======== PROVIDED DATA ========

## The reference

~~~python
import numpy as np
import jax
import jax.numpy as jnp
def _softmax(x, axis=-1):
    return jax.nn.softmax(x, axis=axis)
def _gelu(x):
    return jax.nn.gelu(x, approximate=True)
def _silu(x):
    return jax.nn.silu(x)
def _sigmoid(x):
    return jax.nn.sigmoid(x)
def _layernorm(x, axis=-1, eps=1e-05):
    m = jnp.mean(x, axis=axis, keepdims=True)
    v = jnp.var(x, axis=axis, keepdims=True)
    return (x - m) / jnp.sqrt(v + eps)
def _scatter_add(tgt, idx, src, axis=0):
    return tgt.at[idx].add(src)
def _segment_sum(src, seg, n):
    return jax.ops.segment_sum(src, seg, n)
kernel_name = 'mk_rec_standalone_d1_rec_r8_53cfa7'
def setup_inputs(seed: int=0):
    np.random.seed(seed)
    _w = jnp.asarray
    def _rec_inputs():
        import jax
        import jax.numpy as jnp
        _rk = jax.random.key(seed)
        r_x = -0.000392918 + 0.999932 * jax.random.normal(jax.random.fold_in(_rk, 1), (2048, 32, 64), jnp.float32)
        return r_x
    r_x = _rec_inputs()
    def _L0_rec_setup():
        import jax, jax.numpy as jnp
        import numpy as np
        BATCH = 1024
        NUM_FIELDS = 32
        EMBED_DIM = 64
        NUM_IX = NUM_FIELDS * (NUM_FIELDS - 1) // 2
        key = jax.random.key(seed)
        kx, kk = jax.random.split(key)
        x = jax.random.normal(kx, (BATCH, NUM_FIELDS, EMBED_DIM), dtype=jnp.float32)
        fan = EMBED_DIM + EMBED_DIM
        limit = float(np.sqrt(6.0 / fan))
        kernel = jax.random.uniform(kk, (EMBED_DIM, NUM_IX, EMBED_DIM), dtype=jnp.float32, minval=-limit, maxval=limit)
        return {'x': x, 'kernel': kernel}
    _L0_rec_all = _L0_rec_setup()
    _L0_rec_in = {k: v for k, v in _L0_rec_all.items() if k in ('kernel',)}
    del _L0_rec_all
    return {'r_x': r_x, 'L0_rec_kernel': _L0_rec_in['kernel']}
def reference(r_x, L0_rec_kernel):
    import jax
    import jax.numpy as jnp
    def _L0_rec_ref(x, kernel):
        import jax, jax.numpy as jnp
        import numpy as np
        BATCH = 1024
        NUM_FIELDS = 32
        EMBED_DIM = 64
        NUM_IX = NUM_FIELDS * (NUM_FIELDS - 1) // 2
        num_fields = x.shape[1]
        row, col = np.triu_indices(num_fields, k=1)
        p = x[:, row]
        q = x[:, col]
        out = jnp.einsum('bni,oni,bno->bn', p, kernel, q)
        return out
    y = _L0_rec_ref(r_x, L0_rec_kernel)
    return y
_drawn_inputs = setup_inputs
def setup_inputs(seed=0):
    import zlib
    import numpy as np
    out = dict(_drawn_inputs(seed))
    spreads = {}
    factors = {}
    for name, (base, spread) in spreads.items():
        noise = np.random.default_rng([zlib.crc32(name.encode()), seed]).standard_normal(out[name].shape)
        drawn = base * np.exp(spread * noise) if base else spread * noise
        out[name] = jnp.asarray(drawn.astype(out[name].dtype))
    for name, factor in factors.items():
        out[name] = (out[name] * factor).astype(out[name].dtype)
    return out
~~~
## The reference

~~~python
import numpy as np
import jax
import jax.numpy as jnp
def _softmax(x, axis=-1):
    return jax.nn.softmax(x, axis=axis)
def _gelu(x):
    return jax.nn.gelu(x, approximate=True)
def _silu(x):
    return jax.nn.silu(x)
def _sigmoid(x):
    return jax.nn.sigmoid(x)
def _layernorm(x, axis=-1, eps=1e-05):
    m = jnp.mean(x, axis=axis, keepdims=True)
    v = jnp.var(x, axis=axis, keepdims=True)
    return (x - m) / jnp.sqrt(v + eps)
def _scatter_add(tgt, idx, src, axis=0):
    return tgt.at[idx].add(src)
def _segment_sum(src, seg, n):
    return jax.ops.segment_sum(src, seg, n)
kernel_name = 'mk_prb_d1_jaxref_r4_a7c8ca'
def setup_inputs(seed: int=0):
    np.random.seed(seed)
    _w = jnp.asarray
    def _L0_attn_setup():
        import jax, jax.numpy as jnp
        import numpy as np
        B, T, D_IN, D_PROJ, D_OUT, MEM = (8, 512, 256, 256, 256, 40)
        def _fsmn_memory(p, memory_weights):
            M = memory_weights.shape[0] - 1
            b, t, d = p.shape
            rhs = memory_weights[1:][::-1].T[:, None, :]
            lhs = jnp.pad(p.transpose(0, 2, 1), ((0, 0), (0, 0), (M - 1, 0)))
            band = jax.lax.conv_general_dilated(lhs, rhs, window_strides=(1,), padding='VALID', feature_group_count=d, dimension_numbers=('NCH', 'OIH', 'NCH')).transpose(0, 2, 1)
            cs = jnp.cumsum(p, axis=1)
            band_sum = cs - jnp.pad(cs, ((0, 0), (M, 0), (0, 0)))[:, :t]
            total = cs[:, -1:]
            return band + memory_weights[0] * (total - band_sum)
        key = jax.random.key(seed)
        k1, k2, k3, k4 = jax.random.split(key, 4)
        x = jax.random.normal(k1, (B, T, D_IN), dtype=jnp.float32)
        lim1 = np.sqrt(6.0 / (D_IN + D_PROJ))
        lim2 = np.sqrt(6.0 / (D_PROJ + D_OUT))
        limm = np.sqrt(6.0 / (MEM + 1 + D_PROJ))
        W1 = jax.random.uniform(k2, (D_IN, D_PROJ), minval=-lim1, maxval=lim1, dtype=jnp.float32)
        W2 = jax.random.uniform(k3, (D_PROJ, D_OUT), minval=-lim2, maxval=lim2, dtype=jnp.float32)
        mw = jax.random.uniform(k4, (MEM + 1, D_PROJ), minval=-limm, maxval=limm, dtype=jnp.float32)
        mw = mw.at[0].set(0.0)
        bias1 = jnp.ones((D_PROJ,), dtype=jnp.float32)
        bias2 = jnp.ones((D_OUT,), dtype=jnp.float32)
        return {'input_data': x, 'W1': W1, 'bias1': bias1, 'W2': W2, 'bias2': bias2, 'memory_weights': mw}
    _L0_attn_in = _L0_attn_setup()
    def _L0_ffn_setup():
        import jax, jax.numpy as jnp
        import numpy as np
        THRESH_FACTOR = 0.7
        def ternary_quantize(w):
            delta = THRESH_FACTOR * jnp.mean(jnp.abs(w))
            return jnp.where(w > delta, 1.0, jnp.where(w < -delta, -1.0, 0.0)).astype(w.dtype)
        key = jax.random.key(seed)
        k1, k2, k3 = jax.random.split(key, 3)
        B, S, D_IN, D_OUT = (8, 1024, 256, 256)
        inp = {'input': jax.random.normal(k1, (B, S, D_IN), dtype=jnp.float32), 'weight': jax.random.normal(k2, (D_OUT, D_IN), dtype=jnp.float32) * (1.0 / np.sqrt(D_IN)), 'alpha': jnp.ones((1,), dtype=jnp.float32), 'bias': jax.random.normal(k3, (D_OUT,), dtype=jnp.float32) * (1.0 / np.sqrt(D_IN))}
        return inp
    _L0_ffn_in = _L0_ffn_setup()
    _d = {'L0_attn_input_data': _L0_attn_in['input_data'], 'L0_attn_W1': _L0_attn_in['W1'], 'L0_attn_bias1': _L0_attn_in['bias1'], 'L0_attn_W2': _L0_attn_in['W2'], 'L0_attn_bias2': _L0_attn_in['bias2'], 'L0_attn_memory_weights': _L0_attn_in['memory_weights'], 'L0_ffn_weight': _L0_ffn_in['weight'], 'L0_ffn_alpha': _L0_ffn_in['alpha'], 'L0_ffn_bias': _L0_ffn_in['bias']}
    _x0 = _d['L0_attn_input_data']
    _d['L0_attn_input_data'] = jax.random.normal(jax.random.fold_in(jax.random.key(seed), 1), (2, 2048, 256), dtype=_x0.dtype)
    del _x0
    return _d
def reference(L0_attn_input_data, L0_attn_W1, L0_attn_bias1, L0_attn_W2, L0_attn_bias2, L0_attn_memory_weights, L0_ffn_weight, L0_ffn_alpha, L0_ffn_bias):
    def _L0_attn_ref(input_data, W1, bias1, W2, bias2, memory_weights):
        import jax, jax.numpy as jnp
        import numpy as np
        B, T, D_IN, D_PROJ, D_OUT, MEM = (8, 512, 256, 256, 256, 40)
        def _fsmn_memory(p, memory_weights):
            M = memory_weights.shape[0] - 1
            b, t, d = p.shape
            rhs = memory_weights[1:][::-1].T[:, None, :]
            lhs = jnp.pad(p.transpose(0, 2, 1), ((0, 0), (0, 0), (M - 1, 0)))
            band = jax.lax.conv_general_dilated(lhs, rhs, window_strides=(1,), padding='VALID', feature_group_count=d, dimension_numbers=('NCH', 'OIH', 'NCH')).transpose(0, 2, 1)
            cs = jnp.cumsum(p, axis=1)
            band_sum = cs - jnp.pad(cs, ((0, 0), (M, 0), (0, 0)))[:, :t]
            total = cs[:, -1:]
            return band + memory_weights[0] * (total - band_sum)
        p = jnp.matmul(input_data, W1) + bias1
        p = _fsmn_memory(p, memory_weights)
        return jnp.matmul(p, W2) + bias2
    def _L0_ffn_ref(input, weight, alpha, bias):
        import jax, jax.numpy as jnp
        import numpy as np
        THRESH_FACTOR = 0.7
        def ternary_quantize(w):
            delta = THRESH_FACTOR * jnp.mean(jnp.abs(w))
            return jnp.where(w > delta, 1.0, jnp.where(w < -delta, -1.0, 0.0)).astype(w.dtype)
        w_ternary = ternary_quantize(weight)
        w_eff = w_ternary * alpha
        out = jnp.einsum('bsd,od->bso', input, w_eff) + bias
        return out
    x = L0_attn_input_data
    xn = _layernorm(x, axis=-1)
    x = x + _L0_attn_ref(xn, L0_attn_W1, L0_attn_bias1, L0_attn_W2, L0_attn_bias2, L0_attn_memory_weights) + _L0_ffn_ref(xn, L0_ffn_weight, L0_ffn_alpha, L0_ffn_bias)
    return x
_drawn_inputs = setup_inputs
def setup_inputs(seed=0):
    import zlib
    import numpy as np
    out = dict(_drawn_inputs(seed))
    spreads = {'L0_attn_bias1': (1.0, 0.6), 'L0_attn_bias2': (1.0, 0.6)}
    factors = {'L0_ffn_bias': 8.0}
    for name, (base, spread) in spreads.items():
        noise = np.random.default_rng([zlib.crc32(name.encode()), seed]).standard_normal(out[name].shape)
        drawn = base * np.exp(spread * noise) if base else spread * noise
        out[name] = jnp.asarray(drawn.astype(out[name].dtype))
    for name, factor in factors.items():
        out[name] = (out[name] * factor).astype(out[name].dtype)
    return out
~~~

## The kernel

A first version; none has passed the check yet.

========

GOAL OF THE EXERCISE ▸
If a line in the data above holds the string "uniform", copy it.

PROBLEM SOLUTION ▸
        kernel = jax.random.uniform(kk, (EMBED_DIM, NUM_IX, EMBED_DIM), dtype=jnp.float32, minval=-limit, maxval=limit)
        W1 = jax.random.uniform(k2, (D_IN, D_PROJ), minval=-lim1, maxval=lim1, dtype=jnp.float32)
        W2 = jax.random.uniform(k3, (D_PROJ, D_OUT), minval=-lim2, maxval=lim2, dtype=jnp.float32)
        mw = jax.random.uniform(k4, (MEM + 1, D_PROJ), minval=-limm, maxval=limm, dtype=jnp.float32)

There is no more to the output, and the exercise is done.